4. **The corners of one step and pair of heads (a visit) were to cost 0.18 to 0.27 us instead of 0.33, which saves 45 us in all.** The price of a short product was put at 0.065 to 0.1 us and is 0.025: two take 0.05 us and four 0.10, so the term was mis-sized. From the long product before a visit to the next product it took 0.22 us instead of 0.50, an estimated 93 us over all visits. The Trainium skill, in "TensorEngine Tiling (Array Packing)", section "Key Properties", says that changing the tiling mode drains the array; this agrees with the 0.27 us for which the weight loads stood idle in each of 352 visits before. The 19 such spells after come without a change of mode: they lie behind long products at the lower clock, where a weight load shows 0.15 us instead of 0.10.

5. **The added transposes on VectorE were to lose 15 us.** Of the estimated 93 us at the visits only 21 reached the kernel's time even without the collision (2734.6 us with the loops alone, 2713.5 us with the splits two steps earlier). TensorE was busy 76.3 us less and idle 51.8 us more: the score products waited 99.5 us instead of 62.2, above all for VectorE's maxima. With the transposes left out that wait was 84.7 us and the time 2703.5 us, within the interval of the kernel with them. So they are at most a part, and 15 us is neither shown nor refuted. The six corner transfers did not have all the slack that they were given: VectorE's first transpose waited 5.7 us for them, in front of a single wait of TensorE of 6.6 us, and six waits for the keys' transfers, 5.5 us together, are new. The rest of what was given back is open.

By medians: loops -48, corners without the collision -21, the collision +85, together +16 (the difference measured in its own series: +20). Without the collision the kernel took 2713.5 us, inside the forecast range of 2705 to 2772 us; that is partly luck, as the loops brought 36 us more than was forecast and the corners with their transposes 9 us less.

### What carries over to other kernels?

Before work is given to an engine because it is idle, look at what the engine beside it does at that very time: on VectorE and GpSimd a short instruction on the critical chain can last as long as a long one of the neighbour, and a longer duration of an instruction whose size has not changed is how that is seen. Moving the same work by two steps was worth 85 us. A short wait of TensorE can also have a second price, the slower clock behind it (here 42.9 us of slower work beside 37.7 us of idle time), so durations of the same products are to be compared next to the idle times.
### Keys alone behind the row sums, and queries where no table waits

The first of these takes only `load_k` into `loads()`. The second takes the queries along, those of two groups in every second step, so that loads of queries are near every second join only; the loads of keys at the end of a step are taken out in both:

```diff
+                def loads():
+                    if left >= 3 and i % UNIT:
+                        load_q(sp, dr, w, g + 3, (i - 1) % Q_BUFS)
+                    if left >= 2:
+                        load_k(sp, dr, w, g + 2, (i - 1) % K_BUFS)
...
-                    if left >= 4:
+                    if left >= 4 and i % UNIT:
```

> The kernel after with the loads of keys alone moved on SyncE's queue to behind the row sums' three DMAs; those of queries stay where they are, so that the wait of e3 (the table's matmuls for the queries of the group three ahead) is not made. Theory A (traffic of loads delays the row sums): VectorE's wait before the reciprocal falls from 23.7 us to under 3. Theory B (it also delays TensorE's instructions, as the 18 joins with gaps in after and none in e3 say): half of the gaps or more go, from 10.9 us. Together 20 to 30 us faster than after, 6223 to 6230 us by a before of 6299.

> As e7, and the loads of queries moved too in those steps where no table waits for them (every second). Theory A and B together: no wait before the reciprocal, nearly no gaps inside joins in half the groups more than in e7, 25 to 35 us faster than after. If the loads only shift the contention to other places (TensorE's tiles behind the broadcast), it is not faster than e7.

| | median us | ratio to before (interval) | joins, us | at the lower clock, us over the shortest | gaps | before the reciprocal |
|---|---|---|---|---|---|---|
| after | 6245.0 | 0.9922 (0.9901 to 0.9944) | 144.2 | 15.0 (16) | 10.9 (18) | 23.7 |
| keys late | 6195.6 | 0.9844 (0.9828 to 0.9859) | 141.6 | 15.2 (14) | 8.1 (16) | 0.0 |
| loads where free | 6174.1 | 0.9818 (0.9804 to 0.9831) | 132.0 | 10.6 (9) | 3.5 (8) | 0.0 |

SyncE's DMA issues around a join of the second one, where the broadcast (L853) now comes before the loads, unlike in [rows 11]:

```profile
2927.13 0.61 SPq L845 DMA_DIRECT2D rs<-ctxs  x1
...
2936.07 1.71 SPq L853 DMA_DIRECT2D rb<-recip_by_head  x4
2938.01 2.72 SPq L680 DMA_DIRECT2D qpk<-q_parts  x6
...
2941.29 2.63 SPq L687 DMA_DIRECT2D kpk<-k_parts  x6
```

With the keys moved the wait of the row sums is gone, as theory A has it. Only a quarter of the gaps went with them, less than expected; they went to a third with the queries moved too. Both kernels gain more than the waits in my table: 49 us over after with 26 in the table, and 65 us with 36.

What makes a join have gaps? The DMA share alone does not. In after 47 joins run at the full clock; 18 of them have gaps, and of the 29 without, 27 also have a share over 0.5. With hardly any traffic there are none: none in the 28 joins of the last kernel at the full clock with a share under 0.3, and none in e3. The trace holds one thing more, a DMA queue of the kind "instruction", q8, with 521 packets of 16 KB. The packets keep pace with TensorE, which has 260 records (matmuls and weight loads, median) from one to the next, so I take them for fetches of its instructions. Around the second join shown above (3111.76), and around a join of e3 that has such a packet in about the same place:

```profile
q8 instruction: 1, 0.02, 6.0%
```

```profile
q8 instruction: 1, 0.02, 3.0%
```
━━━
#### Exercise directions
Keep every word intact and transcribe the records in full.

#### Result below
4. **The corners of one step and pair of heads (a visit) were to cost 0.18 to 0.27 us instead of 0.33, which saves 45 us in all.** The price of a short product was put at 0.065 to 0.1 us and is 0.025: two take 0.05 us and four 0.10, so the term was mis-sized. From the long product before a visit to the next product it took 0.22 us instead of 0.50, an estimated 93 us over all visits. The Trainium skill, in "TensorEngine Tiling (Array Packing)", section "Key Properties", says that changing the tiling mode drains the array; this agrees with the 0.27 us for which the weight loads stood idle in each of 352 visits before. The 19 such spells after come without a change of mode: they lie behind long products at the lower clock, where a weight load shows 0.15 us instead of 0.10.

5. **The added transposes on VectorE were to lose 15 us.** Of the estimated 93 us at the visits only 21 reached the kernel's time even without the collision (2734.6 us with the loops alone, 2713.5 us with the splits two steps earlier). TensorE was busy 76.3 us less and idle 51.8 us more: the score products waited 99.5 us instead of 62.2, above all for VectorE's maxima. With the transposes left out that wait was 84.7 us and the time 2703.5 us, within the interval of the kernel with them. So they are at most a part, and 15 us is neither shown nor refuted. The six corner transfers did not have all the slack that they were given: VectorE's first transpose waited 5.7 us for them, in front of a single wait of TensorE of 6.6 us, and six waits for the keys' transfers, 5.5 us together, are new. The rest of what was given back is open.

By medians: loops -48, corners without the collision -21, the collision +85, together +16 (the difference measured in its own series: +20). Without the collision the kernel took 2713.5 us, inside the forecast range of 2705 to 2772 us; that is partly luck, as the loops brought 36 us more than was forecast and the corners with their transposes 9 us less.

### What carries over to other kernels?

Before work is given to an engine because it is idle, look at what the engine beside it does at that very time: on VectorE and GpSimd a short instruction on the critical chain can last as long as a long one of the neighbour, and a longer duration of an instruction whose size has not changed is how that is seen. Moving the same work by two steps was worth 85 us. A short wait of TensorE can also have a second price, the slower clock behind it (here 42.9 us of slower work beside 37.7 us of idle time), so durations of the same products are to be compared next to the idle times.
### Keys alone behind the row sums, and queries where no table waits

The first of these takes only `load_k` into `loads()`. The second takes the queries along, those of two groups in every second step, so that loads of queries are near every second join only; the loads of keys at the end of a step are taken out in both:

```diff
+                def loads():
+                    if left >= 3 and i % UNIT:
+                        load_q(sp, dr, w, g + 3, (i - 1) % Q_BUFS)
+                    if left >= 2:
+                        load_k(sp, dr, w, g + 2, (i - 1) % K_BUFS)
...
-                    if left >= 4:
+                    if left >= 4 and i % UNIT:
```

> The kernel after with the loads of keys alone moved on SyncE's queue to behind the row sums' three DMAs; those of queries stay where they are, so that the wait of e3 (the table's matmuls for the queries of the group three ahead) is not made. Theory A (traffic of loads delays the row sums): VectorE's wait before the reciprocal falls from 23.7 us to under 3. Theory B (it also delays TensorE's instructions, as the 18 joins with gaps in after and none in e3 say): half of the gaps or more go, from 10.9 us. Together 20 to 30 us faster than after, 6223 to 6230 us by a before of 6299.

> As e7, and the loads of queries moved too in those steps where no table waits for them (every second). Theory A and B together: no wait before the reciprocal, nearly no gaps inside joins in half the groups more than in e7, 25 to 35 us faster than after. If the loads only shift the contention to other places (TensorE's tiles behind the broadcast), it is not faster than e7.

| | median us | ratio to before (interval) | joins, us | at the lower clock, us over the shortest | gaps | before the reciprocal |
|---|---|---|---|---|---|---|
| after | 6245.0 | 0.9922 (0.9901 to 0.9944) | 144.2 | 15.0 (16) | 10.9 (18) | 23.7 |
| keys late | 6195.6 | 0.9844 (0.9828 to 0.9859) | 141.6 | 15.2 (14) | 8.1 (16) | 0.0 |
| loads where free | 6174.1 | 0.9818 (0.9804 to 0.9831) | 132.0 | 10.6 (9) | 3.5 (8) | 0.0 |

SyncE's DMA issues around a join of the second one, where the broadcast (L853) now comes before the loads, unlike in [rows 11]:

```profile
2927.13 0.61 SPq L845 DMA_DIRECT2D rs<-ctxs  x1
...
2936.07 1.71 SPq L853 DMA_DIRECT2D rb<-recip_by_head  x4
2938.01 2.72 SPq L680 DMA_DIRECT2D qpk<-q_parts  x6
...
2941.29 2.63 SPq L687 DMA_DIRECT2D kpk<-k_parts  x6
```

With the keys moved the wait of the row sums is gone, as theory A has it. Only a quarter of the gaps went with them, less than expected; they went to a third with the queries moved too. Both kernels gain more than the waits in my table: 49 us over after with 26 in the table, and 65 us with 36.

What makes a join have gaps? The DMA share alone does not. In after 47 joins run at the full clock; 18 of them have gaps, and of the 29 without, 27 also have a share over 0.5. With hardly any traffic there are none: none in the 28 joins of the last kernel at the full clock with a share under 0.3, and none in e3. The trace holds one thing more, a DMA queue of the kind "instruction", q8, with 521 packets of 16 KB. The packets keep pace with TensorE, which has 260 records (matmuls and weight loads, median) from one to the next, so I take them for fetches of its instructions. Around the second join shown above (3111.76), and around a join of e3 that has such a packet in about the same place:

```profile
q8 instruction: 1, 0.02, 6.0%
```

```profile
q8 instruction: 1, 0.02, 3.0%
```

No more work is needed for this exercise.